L’histoire des camps d’internement de la fin de la IIIe République, qui ont accueilli des républicains espagnols, puis les « ressortissants ennemis » qui fuyaient le nazisme, doit prendre en compte les multiples soutiens de Français ordinaires.

L’histoire des camps d’internement, au temps de la IIIe République finissante, s’écrit souvent dans l’épouvante de ce qui va advenir, comme enfermée dans une généalogie qui mènerait à Vichy et à l’occupant nazi. Or, à se frotter aux archives, certaines inédites[1], se révèle une société internée diverse, complexe, traversée de hiérarchies sociales et de tensions entre nationalités.

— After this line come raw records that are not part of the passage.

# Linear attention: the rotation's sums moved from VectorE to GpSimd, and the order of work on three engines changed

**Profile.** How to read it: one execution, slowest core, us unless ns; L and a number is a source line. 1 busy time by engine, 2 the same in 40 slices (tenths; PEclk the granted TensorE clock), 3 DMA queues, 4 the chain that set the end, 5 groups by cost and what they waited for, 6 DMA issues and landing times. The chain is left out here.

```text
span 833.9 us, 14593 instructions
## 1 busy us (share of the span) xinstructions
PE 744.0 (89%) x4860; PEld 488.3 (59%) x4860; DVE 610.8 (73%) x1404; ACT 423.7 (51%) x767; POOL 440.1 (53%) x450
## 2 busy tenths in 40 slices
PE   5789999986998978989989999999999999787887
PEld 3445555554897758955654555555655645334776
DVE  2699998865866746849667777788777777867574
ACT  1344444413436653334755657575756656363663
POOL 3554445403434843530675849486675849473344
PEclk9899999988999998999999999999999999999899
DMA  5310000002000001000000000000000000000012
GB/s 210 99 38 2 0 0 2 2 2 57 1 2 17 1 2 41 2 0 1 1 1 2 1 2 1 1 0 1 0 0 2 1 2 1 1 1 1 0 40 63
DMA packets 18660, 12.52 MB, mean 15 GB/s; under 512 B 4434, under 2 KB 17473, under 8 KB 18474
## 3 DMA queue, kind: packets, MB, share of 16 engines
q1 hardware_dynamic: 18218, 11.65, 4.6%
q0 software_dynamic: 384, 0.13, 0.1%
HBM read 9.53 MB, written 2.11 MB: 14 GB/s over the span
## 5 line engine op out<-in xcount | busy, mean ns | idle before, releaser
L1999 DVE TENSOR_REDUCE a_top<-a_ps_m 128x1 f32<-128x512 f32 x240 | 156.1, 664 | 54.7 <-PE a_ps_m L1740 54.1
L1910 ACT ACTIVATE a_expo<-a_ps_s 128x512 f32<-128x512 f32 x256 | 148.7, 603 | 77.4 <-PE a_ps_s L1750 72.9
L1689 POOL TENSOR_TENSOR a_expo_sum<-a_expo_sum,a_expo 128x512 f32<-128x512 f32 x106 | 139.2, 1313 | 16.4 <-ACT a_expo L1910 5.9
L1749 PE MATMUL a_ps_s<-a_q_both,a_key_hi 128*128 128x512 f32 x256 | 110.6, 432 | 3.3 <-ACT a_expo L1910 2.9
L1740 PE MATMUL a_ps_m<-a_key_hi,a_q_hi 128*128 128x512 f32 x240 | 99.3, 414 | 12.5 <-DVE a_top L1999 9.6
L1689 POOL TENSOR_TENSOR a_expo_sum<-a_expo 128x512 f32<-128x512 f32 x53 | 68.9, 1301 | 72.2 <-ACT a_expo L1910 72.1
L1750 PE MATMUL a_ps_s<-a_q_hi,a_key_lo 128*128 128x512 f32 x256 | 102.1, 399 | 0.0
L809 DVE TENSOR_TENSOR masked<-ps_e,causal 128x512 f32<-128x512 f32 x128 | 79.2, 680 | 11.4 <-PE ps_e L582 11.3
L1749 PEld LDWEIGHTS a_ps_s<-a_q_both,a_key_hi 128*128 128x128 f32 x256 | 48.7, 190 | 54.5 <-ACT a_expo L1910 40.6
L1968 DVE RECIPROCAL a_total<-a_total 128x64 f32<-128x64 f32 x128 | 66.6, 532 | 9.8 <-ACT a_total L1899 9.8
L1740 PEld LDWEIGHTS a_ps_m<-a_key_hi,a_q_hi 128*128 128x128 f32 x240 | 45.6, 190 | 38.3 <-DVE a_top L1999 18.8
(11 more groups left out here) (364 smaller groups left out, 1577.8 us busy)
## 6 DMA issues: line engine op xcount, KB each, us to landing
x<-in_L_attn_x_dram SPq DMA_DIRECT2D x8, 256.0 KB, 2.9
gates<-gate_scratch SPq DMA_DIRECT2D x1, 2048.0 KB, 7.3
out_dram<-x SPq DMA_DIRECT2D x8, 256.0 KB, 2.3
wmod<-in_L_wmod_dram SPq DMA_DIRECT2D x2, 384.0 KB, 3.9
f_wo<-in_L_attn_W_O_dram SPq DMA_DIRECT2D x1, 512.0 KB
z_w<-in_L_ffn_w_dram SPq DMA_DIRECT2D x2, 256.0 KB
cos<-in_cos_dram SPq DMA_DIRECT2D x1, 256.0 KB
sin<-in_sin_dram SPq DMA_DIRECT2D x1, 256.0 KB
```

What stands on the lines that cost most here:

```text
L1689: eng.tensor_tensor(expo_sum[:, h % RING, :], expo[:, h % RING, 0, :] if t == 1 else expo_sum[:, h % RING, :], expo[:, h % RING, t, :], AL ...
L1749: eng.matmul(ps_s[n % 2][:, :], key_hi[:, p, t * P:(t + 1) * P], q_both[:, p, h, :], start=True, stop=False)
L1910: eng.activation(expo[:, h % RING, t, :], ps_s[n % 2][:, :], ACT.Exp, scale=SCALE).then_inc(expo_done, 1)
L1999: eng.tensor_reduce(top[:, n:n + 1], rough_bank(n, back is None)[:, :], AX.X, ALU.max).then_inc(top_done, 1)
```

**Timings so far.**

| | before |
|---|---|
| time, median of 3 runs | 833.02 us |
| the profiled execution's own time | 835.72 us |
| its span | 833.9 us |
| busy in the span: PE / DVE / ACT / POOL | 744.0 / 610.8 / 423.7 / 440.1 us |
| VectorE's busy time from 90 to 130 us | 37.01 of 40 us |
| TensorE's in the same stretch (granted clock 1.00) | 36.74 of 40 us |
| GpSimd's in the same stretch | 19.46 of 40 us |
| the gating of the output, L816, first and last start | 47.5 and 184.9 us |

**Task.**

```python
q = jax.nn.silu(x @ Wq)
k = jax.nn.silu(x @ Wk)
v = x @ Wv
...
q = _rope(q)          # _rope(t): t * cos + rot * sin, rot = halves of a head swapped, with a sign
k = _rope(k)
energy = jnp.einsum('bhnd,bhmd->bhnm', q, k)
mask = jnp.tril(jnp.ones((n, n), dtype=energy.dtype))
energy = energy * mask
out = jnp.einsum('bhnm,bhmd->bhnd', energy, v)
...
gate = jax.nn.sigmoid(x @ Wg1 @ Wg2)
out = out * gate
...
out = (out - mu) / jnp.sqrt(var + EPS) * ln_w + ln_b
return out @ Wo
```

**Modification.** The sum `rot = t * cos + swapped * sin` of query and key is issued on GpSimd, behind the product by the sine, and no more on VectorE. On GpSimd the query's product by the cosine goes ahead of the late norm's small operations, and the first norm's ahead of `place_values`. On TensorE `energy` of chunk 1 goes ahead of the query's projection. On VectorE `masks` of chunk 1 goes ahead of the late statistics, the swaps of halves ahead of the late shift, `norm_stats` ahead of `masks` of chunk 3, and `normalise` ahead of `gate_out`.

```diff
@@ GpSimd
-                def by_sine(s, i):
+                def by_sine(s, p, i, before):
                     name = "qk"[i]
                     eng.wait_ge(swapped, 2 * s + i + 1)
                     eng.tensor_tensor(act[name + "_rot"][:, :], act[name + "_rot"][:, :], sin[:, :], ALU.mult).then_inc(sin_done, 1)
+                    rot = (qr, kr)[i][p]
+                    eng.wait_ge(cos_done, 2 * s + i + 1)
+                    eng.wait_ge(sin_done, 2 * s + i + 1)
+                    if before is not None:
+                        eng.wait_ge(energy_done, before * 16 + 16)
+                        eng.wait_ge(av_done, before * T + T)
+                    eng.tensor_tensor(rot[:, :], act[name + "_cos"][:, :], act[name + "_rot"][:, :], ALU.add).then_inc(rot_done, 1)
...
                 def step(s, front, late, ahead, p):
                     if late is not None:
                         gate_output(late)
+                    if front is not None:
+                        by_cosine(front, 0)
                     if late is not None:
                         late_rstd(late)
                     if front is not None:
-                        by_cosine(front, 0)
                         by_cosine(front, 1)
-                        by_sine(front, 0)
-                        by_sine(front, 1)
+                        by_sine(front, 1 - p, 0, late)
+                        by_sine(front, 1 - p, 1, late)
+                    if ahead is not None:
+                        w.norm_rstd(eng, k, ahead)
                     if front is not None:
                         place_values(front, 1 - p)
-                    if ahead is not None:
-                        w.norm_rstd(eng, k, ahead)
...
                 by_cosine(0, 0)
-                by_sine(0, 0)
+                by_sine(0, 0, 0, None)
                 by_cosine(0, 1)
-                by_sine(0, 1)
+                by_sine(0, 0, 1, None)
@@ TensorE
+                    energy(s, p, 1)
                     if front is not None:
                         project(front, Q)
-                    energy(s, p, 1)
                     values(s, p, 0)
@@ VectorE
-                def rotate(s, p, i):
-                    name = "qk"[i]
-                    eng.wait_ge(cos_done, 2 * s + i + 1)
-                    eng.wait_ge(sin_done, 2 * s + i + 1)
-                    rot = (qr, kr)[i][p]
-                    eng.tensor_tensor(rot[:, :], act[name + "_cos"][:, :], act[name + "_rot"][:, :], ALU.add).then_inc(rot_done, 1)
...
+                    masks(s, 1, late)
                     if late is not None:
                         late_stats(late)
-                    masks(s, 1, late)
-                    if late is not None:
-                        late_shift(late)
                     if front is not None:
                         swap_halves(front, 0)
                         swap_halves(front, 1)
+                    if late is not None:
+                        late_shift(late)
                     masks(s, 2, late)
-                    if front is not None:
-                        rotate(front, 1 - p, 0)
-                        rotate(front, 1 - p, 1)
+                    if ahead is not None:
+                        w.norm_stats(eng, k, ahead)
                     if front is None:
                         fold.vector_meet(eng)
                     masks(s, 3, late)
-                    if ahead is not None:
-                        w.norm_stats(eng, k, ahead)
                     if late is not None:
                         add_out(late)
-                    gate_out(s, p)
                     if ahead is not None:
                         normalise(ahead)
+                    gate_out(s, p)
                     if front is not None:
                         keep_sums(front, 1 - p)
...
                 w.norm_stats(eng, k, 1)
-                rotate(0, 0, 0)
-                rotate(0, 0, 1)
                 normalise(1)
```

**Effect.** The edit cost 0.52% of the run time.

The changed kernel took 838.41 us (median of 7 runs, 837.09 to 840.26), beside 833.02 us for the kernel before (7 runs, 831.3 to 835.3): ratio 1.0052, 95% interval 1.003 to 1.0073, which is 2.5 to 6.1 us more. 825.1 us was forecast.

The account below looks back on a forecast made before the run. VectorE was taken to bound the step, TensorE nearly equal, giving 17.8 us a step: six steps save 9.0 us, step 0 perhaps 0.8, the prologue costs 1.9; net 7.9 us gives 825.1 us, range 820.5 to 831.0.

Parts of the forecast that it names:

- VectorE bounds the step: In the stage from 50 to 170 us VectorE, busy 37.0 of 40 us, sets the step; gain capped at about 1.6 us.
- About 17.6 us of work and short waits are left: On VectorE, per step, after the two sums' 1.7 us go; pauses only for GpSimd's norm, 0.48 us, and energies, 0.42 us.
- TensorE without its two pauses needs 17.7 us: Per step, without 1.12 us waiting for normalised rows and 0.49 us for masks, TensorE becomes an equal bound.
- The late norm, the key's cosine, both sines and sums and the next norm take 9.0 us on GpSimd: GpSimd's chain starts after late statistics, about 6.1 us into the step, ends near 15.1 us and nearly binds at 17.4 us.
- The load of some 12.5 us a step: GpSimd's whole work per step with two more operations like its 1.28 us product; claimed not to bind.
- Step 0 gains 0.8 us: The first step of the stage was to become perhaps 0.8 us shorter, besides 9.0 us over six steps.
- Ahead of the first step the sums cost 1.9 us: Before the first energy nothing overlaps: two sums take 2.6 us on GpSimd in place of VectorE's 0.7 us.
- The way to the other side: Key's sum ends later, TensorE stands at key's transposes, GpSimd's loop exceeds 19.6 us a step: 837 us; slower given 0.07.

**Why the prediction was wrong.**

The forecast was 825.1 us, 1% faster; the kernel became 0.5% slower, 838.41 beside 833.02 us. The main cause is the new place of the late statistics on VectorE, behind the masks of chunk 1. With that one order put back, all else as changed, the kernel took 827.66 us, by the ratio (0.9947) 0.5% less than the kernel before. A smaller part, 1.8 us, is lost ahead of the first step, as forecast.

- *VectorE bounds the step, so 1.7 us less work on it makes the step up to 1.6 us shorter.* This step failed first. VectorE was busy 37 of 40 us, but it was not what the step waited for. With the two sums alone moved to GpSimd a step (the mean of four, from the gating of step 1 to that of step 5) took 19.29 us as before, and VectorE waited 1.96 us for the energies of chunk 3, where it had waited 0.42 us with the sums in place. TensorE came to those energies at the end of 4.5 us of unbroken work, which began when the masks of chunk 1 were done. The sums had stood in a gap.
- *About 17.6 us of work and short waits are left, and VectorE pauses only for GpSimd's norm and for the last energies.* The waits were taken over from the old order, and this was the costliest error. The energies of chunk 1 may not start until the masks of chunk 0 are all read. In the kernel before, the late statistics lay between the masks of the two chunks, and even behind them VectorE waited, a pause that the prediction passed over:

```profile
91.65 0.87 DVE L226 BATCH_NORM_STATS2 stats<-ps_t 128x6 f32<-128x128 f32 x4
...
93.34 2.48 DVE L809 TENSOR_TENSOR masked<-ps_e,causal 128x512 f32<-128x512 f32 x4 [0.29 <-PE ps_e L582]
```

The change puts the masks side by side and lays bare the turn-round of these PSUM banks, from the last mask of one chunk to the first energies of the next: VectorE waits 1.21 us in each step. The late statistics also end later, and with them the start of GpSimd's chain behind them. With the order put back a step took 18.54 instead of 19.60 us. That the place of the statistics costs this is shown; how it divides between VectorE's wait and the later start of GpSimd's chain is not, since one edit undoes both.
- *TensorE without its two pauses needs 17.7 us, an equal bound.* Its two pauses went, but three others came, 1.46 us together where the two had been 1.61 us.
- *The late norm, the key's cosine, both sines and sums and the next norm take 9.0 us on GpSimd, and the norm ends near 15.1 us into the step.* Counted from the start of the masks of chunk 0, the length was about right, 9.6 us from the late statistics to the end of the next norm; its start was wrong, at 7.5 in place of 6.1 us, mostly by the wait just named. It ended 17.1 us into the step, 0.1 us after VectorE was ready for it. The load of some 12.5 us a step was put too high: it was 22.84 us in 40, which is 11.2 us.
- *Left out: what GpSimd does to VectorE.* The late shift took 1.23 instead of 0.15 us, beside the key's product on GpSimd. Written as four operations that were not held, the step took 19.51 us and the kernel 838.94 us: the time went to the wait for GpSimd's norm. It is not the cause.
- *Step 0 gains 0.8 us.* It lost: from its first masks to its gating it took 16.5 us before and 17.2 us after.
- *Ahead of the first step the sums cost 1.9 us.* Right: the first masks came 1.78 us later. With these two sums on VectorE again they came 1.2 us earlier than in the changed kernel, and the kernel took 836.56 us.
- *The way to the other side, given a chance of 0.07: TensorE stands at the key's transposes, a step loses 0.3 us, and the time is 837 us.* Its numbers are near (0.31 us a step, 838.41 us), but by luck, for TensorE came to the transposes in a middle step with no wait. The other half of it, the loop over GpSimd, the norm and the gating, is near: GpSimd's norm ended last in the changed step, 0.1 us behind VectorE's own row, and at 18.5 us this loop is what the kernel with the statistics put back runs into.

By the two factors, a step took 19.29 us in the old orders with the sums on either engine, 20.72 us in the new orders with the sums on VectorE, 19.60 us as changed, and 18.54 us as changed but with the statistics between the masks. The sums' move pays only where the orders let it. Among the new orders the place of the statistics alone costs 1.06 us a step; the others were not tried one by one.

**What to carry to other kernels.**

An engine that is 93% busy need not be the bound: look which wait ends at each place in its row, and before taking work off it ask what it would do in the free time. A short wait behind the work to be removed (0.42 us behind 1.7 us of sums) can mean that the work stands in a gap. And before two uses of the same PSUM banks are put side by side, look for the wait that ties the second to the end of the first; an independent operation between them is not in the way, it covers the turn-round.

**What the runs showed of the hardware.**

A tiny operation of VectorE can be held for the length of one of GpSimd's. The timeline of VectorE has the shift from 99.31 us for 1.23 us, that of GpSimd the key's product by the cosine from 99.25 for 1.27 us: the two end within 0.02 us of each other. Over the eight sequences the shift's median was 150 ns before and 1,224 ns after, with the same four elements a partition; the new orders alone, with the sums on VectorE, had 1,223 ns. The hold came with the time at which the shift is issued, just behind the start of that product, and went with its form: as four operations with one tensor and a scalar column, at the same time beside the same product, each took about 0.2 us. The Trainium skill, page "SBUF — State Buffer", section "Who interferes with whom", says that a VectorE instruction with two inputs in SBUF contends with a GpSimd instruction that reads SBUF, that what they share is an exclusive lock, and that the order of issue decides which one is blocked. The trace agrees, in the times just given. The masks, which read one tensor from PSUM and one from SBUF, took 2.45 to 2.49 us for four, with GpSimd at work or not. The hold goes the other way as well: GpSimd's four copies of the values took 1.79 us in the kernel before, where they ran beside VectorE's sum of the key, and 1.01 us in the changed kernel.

Se trouvent également conservées, dans ces fonds archivistiques, des lettres de Français et d’étrangers de toute condition, qui essaient de se faufiler dans les interstices de liberté laissés par les autorités pour réclamer la libération d’un interné. Ces paroles chorales, qui se font entendre jusqu’au mois de mai 1940, disent, collectivement, une forme d’hospitalité en dépit du camp qui nuance – et parfois met à mal – les analogies proposées entre l’internement républicain et la répression des années d’occupation.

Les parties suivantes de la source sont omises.